Chicago Film Enterprises v. Jablanow

371 N.E.2d 161, 55 Ill. App. 3d 739, 13 Ill. Dec. 466, 1977 Ill. App. LEXIS 3887
CourtAppellate Court of Illinois
DecidedDecember 16, 1977
Docket77-406
StatusPublished
Cited by27 cases

This text of 371 N.E.2d 161 (Chicago Film Enterprises v. Jablanow) is published on Counsel Stack Legal Research, covering Appellate Court of Illinois primary law. Counsel Stack provides free access to over 12 million legal documents including statutes, case law, regulations, and constitutions.

Bluebook
Chicago Film Enterprises v. Jablanow, 371 N.E.2d 161, 55 Ill. App. 3d 739, 13 Ill. Dec. 466, 1977 Ill. App. LEXIS 3887 (Ill. Ct. App. 1977).

Opinion

Mr. JUSTICE WILSON

delivered the opinion of the court:

Plaintiff appeals from an order dismissing a complaint against defendant, a Missouri resident, for lack of jurisdiction. The complaint alleged a breach of contract. The sole issue is whether the trial court correctly ruled that it had no jurisdiction over the out-of-State defendant. A resolution of this dispute requires an interpretation of the Illinois “long-arm” statute. Ill. Rev. Stat. 1975, ch. 110, par. 17(l)(a).

The complaint alleged, in substance, that on April 18,1974, plaintiff and defendant, pursuant to telephone conversations, entered into a verbal agreement and that by the terms of that agreement, defendant agreed to screen and view plaintiff’s film entitled “Katz & Caresso — The Contract” at defendant’s theater in St. Louis, Missouri. The complaint further asserted that on April 24, 1975, plaintiff shipped a print of the movie to defendant at Mid-America Theater, St. Louis, Missouri, by Greyhound Bus; that defendant or his agent received the film as evidenced by the receiving and signing of a waybill by an employee or agent of defendant; that defendant indicated by telephone conversations during May 1975, that he liked the film and wanted to show it to several groups of people; that plaintiff subsequently requested return of the film but never received it back; that on November 24, 1975, defendant sent a letter to plaintiff stating that his records indicated that he never received the film; that on January 16, 1976, defendant’s attorney sent a letter to plaintiff indicating that defendant had no recollection of receiving the film.
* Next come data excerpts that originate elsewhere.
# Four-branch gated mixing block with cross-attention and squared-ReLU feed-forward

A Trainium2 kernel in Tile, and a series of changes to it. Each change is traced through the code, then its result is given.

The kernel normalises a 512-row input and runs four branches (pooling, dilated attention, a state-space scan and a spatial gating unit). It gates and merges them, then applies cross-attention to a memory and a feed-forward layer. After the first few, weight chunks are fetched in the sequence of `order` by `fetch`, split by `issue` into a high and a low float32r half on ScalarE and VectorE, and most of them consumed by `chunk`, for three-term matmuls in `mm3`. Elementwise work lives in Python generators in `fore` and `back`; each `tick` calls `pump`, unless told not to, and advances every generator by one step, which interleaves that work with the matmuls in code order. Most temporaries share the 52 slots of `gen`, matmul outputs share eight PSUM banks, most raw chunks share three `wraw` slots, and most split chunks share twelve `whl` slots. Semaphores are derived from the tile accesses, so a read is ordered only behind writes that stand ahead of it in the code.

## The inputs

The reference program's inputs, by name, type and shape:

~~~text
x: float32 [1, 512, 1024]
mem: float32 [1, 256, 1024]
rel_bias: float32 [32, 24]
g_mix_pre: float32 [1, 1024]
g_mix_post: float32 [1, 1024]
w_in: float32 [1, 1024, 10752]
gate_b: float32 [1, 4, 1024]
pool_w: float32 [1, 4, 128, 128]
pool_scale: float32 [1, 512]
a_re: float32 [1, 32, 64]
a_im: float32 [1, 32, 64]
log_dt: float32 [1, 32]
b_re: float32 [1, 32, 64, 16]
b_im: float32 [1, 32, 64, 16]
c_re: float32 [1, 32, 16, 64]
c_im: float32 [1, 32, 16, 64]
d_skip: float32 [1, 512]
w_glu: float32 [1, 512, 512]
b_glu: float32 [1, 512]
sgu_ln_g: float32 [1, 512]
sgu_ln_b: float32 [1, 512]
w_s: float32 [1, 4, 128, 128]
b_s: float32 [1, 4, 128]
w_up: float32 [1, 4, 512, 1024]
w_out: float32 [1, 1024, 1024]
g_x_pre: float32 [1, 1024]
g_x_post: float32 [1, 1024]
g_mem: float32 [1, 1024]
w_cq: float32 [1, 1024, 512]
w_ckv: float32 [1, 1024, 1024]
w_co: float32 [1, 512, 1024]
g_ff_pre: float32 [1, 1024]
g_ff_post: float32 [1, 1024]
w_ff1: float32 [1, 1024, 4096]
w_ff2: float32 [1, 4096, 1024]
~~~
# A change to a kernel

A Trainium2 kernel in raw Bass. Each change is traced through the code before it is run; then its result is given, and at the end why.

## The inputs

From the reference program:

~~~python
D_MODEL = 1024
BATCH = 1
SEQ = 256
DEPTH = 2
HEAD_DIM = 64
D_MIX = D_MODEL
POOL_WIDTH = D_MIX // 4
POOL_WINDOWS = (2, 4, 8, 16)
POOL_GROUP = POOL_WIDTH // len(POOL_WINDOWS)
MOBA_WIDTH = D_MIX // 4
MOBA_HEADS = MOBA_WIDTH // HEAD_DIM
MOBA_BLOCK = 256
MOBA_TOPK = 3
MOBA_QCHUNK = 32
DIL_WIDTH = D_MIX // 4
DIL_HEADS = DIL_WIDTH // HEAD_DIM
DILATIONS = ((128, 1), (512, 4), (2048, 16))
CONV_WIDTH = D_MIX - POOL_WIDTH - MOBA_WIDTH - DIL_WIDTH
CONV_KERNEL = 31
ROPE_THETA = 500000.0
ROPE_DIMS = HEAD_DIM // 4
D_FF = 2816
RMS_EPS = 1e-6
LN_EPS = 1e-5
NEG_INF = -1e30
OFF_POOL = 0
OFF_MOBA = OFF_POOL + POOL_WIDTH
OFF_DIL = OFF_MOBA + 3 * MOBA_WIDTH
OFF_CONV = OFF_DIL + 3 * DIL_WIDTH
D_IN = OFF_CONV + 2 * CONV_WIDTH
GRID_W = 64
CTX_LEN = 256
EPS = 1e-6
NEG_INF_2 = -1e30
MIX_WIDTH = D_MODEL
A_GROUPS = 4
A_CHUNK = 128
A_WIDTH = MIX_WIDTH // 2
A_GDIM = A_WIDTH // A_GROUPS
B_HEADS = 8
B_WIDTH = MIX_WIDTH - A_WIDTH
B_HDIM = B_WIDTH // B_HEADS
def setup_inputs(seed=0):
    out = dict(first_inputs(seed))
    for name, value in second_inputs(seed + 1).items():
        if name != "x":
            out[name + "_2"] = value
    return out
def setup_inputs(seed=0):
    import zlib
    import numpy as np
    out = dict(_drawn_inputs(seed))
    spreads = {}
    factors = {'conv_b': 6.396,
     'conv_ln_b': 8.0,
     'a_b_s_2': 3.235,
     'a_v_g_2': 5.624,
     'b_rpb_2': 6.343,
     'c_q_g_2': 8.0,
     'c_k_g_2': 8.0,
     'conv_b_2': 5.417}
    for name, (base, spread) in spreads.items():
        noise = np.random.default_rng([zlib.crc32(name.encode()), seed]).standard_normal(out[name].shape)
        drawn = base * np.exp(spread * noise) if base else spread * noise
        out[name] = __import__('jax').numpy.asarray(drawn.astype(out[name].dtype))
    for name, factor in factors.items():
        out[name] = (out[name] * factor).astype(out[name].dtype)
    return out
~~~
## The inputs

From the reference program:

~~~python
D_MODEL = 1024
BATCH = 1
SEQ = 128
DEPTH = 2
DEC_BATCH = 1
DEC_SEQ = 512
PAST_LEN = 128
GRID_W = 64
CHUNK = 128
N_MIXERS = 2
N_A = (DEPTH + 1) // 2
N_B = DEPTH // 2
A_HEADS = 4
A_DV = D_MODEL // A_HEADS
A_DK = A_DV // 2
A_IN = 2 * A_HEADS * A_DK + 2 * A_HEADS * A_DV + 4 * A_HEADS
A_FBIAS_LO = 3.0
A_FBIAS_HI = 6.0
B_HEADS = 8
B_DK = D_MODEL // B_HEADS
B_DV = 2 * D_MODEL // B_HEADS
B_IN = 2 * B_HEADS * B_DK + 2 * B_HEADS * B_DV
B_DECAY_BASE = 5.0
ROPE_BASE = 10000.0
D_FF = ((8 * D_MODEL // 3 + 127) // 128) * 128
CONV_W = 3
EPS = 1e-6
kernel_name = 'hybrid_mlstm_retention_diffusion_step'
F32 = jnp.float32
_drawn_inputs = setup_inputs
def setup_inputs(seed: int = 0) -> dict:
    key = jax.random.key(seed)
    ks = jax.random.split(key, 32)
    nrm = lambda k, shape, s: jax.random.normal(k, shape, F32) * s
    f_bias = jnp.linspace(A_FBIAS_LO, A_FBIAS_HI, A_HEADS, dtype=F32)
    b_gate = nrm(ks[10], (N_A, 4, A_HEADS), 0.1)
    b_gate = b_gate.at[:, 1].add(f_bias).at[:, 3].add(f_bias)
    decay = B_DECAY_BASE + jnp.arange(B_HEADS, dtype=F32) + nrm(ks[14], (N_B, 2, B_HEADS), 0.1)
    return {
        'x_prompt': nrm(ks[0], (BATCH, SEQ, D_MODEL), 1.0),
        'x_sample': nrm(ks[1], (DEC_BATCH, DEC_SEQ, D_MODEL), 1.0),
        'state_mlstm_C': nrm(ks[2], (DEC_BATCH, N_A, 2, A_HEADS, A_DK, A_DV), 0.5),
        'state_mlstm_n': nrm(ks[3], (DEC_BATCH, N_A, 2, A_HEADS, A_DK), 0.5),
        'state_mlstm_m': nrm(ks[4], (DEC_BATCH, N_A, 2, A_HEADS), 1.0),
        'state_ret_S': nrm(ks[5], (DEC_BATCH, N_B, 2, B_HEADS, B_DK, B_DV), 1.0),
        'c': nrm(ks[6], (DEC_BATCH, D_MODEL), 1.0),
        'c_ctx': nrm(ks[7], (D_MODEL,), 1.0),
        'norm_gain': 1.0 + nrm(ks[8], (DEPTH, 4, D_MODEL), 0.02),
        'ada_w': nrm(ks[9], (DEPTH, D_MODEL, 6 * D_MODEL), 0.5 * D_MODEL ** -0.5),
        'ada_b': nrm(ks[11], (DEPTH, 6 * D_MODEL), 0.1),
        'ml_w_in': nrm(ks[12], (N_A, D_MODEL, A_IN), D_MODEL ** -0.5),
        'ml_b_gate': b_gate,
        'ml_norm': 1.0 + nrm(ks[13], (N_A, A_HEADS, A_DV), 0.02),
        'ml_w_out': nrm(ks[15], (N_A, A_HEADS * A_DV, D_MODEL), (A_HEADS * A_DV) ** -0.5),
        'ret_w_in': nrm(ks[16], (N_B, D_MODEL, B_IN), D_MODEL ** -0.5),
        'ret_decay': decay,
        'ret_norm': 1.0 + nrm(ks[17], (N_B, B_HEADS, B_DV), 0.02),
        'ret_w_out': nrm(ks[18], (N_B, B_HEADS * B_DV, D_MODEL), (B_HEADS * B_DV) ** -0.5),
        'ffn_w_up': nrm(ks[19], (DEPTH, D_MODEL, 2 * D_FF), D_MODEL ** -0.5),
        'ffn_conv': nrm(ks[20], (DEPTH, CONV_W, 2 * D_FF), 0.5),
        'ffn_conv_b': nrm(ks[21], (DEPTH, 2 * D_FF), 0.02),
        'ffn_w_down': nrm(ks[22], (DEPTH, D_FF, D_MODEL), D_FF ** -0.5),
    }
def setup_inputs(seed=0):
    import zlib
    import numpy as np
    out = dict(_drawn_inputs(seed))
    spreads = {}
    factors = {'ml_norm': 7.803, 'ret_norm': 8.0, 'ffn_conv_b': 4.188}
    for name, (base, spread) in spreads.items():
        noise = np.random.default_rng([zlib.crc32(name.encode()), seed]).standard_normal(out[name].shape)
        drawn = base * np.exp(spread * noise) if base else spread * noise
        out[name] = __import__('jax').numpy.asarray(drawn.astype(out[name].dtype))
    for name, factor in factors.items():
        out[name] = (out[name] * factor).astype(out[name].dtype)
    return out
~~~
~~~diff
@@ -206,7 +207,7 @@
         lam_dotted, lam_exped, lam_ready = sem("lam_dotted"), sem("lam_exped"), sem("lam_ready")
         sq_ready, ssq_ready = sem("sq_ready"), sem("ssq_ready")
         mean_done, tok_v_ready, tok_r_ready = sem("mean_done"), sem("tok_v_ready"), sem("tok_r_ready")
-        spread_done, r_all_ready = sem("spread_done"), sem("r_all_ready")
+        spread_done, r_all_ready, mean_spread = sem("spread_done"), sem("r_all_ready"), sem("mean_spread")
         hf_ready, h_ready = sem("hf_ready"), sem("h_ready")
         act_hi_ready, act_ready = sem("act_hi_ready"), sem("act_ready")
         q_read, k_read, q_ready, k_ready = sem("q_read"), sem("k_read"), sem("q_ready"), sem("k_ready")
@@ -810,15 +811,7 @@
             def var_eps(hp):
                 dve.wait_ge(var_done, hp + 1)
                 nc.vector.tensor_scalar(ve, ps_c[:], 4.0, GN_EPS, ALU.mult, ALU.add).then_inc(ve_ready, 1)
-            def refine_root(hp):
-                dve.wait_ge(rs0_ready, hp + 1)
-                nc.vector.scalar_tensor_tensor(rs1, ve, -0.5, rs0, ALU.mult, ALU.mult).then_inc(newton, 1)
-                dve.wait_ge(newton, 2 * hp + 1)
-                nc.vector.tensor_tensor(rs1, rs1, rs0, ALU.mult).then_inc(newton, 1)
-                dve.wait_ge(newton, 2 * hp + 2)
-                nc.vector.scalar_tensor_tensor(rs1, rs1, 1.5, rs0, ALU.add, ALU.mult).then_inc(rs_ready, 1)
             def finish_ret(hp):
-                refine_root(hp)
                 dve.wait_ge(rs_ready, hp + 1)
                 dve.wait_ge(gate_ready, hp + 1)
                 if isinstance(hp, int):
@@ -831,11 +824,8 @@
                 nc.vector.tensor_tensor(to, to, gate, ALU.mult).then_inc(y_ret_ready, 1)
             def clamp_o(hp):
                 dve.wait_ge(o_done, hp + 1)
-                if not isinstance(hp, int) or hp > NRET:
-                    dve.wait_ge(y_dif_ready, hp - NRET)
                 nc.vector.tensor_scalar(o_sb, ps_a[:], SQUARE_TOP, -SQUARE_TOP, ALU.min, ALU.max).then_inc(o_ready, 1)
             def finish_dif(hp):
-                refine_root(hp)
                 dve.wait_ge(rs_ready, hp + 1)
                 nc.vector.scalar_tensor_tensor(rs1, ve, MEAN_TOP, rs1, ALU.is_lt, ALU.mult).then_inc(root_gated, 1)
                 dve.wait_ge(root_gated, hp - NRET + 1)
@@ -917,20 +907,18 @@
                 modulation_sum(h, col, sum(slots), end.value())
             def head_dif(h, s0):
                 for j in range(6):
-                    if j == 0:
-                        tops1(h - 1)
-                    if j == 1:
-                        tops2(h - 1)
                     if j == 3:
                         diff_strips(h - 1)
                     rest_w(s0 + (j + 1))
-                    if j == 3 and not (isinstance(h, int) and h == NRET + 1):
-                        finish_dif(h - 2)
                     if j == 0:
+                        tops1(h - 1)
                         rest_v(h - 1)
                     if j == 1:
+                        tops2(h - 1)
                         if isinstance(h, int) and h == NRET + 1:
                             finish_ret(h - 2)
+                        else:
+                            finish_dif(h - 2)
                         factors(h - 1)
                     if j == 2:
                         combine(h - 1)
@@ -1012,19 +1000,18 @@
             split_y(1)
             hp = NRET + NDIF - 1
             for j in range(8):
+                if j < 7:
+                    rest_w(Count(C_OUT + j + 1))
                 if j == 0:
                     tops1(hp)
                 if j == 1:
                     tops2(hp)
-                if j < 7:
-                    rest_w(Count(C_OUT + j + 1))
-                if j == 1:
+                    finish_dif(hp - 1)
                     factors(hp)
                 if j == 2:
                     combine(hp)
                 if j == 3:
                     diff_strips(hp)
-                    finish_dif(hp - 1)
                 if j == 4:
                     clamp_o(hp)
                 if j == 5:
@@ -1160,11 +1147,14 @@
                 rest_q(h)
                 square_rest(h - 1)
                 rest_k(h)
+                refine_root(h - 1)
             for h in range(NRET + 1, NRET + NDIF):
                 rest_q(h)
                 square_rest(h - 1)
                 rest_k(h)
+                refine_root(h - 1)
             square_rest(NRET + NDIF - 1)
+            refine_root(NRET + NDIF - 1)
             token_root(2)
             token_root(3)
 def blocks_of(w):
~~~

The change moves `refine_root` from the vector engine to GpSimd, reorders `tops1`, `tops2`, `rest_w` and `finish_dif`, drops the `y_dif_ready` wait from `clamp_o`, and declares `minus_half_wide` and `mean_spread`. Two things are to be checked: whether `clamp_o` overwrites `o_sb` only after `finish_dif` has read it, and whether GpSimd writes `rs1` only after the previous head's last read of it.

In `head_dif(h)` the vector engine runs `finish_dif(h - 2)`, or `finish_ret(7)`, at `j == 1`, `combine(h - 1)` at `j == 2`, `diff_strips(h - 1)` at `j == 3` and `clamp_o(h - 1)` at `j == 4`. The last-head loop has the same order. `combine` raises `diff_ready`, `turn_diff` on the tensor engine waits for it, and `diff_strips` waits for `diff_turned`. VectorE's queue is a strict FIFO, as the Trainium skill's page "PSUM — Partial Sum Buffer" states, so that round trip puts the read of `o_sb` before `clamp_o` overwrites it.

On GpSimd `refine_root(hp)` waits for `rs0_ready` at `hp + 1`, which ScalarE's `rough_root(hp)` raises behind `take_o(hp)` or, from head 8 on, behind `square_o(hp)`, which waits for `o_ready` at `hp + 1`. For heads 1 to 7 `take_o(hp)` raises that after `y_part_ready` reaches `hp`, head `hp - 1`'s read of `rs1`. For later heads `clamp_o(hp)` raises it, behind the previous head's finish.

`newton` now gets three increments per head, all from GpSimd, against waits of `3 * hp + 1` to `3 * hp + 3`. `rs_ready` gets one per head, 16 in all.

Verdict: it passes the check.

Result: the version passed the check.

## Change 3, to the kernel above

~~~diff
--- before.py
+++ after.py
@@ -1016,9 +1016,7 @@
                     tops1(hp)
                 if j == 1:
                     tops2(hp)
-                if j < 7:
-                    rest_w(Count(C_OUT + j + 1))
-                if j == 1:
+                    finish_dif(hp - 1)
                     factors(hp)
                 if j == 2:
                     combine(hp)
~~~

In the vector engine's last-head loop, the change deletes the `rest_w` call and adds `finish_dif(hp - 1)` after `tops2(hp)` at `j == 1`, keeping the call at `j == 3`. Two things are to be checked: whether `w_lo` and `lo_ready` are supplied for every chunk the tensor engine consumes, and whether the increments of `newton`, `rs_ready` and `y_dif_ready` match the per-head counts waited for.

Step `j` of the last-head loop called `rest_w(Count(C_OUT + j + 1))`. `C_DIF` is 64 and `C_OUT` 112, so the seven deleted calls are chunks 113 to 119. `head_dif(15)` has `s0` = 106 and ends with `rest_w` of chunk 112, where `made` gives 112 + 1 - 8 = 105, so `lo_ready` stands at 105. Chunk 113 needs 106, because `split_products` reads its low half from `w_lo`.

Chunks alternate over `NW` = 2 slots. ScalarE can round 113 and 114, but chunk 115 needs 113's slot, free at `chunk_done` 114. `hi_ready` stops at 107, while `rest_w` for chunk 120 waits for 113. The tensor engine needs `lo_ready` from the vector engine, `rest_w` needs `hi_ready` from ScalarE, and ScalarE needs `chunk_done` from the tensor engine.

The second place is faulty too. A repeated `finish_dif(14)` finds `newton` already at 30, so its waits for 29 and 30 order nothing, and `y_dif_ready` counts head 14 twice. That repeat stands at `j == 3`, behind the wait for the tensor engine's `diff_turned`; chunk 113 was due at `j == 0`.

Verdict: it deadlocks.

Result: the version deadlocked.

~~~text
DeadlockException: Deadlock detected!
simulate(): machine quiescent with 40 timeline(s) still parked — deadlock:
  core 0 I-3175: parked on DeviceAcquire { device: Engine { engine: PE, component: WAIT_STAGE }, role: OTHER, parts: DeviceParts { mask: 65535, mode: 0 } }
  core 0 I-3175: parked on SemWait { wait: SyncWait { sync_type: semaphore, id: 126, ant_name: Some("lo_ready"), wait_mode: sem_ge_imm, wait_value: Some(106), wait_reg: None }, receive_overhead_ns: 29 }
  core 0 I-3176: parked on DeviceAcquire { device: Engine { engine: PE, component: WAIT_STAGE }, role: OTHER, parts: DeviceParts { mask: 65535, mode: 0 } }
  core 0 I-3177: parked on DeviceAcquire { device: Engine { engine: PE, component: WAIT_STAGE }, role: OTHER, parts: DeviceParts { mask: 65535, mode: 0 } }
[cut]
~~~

The complaint further alleged that plaintiff has sustained damage from defendant’s refusal to return the film, as well as loss of profits from organizations to which plaintiff has been unable to show the film and secretarial and telephone expenses incurred in attempting to recover the film in the total amount of *3,591.

Summons was served on defendant in the city of Overland, St. Louis County, Missouri. Defendant filed a special and limited appearance and a motion to dismiss based on lack of jurisdiction.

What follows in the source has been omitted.